Variation in coagulation time induced by changes in CaCl₂ concentration. A) Bar graph comparing the ClotChip readout parameter T_peak versus visual observation-based readings of the coagulation time for various CaCl₂ concentrations. Horizontal lines indicate statistically significant difference in coagulation time at different concentrations (p < 0.05). B) Fitted curve to the ClotChip readout parameter T_peak showing a power relationship between the coagulation time and CaCl₂ concentration (R² = 0.8344). Error bars represent the standard deviation of measurements run in triplicate for each CaCl₂ concentration.

Fig. 7

Comparison of ClotChip T_peak and ROTEM CT parameters. A) Time course of variation in ${\epsilon }_r^{\text{'}}$ at 1MHz for an untreated whole blood sample and for the same sample treated with anti-thrombin as well as thrombin. B) ROTEM profiles obtained for the three blood samples used in Fig. 7A. The arrow shows the clotting time (CT) of the anti-thrombin-treated blood sample, defined as the time taken for the ROTEM profile to reach an amplitude of 2mm.

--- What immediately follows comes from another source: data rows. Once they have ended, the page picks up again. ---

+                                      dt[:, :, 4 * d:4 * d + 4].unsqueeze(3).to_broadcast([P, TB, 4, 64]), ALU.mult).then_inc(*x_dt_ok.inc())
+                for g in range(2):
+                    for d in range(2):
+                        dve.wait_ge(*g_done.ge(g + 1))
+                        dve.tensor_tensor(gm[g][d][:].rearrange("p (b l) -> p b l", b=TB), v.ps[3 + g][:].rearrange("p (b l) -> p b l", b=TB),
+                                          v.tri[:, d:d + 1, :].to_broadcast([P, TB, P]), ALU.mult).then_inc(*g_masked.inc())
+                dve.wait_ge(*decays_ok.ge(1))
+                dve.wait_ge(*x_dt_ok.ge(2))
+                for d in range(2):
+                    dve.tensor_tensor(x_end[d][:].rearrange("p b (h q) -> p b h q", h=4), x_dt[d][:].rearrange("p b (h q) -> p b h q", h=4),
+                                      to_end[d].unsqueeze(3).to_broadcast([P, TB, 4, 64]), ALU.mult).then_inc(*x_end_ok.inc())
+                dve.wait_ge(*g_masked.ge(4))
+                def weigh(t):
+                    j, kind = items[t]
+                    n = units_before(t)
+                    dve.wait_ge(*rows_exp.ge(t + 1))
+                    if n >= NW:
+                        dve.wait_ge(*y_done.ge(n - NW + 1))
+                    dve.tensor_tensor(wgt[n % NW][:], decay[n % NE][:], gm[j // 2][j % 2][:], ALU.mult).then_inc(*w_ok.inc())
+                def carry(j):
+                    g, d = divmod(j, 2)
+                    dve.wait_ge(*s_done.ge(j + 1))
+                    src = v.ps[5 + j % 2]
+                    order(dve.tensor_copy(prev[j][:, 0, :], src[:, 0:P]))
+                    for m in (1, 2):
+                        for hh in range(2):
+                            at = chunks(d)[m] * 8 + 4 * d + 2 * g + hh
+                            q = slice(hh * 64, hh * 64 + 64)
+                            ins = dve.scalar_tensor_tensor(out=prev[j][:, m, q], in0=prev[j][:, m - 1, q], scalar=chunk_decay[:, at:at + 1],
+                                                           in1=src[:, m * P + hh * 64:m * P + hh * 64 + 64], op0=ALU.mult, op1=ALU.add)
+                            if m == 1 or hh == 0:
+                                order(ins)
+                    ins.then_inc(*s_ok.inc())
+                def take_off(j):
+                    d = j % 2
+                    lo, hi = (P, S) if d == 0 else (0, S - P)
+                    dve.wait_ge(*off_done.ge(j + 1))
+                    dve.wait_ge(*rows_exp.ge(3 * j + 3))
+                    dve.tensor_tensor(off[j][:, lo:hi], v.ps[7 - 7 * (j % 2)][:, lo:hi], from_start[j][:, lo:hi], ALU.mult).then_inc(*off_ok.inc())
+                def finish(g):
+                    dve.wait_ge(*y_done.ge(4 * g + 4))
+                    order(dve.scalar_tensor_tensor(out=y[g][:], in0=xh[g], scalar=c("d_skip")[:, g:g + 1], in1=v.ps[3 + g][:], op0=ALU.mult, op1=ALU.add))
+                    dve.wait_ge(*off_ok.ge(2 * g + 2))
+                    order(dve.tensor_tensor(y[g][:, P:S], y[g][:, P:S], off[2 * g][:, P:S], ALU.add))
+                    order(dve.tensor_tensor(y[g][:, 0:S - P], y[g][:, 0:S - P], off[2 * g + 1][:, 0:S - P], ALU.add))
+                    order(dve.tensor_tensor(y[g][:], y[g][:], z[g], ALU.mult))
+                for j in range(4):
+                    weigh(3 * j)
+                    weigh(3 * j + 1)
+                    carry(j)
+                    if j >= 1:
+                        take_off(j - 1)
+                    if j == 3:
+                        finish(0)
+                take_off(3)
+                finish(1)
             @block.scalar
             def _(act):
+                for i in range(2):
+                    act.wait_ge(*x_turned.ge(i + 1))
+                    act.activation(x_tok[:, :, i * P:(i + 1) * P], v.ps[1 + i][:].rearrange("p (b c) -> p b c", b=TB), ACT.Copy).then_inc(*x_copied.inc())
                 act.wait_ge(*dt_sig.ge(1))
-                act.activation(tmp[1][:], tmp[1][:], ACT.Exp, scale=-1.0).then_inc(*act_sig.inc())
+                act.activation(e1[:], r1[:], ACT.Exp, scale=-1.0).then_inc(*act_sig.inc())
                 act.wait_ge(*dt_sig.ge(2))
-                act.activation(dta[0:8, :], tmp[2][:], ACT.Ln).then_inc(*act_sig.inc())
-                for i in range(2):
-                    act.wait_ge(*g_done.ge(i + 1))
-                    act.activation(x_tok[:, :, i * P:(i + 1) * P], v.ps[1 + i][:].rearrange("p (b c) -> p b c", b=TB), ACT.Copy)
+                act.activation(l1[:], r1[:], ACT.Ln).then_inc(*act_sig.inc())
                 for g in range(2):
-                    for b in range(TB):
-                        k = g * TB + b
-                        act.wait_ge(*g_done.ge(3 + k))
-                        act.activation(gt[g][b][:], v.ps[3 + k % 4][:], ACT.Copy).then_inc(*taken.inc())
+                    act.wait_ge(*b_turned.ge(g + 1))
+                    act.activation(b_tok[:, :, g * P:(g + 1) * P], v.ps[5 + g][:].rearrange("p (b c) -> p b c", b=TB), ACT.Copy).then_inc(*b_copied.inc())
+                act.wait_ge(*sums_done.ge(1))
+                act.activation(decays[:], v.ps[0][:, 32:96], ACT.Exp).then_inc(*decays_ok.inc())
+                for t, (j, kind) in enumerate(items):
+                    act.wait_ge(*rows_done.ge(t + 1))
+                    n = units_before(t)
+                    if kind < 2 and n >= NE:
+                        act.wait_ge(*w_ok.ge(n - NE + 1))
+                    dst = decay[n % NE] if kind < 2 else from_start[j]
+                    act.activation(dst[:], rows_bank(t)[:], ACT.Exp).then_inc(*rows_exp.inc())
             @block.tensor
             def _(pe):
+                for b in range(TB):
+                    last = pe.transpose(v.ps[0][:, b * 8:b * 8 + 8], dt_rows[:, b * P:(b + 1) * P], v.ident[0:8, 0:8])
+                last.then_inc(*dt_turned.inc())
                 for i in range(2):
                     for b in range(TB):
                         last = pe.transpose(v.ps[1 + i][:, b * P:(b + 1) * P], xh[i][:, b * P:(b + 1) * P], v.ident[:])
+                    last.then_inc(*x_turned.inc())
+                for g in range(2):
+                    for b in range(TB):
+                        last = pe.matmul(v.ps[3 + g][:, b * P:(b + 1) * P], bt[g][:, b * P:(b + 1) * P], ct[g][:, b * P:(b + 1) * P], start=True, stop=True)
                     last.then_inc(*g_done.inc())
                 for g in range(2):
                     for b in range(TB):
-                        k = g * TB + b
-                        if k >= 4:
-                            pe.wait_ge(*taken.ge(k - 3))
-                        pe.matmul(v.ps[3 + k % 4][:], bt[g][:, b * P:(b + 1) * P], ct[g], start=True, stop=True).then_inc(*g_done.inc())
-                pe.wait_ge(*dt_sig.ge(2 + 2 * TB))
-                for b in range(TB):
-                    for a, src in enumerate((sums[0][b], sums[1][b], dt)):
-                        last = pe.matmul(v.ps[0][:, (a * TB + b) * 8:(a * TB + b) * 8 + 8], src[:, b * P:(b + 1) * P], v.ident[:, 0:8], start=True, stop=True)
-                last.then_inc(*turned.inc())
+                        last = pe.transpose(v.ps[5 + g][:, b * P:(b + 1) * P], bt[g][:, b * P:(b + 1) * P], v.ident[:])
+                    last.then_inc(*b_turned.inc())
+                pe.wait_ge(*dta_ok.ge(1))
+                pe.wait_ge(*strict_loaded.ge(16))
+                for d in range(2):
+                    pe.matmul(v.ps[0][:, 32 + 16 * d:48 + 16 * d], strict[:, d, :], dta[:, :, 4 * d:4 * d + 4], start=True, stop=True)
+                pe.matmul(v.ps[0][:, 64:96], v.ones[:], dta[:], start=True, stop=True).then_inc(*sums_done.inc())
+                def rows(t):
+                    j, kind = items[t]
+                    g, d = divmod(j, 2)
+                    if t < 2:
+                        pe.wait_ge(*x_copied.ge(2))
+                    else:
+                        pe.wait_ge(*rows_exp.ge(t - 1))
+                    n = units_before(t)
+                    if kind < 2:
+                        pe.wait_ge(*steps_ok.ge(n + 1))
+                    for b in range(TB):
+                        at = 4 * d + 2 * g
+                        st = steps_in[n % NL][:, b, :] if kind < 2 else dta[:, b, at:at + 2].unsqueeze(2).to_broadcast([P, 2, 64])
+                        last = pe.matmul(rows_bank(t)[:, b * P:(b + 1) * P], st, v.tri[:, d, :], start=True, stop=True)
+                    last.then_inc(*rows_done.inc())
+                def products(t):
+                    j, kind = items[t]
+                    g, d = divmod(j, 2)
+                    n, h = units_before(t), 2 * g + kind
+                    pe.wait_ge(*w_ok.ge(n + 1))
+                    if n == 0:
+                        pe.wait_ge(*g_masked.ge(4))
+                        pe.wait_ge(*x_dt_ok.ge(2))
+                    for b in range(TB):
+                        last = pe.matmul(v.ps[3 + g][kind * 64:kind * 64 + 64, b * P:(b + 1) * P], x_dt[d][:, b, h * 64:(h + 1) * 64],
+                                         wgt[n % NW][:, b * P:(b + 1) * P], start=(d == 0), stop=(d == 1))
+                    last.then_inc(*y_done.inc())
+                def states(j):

C) A very strong positive correlation (r = 0.99, p < 0.0001, n = 9) was observed between the ClotChip T_peak and ROTEM CT parameters. For all plots, error bars indicate duplicate measurements and are presented as mean ± standard error of the mean (SEM).

Fig. 8

Comparison of ClotChip Δε_r,max and ROTEM MCF parameters. A) Time course of variation in ${\epsilon }_r^{\text{'}}$ at 1MHz for an untreated whole blood sample (CyD concentration of 0μM) and for the same sample treated with CyD concentrations of 2.5μM and 10μM. B) ROTEM profiles obtained for the three blood samples used in Fig. 8A. The arrows show the maximum clot firmness (MCF) of the 10μM-CyD-treated blood sample. C) A strong positive correlation (r = 0.85, p < 0.001, n = 13) was observed between the ClotChip Δε_r,max and ROTEM MCF parameters. For all plots, error bars indicate duplicate measurements and are presented as mean ± SEM.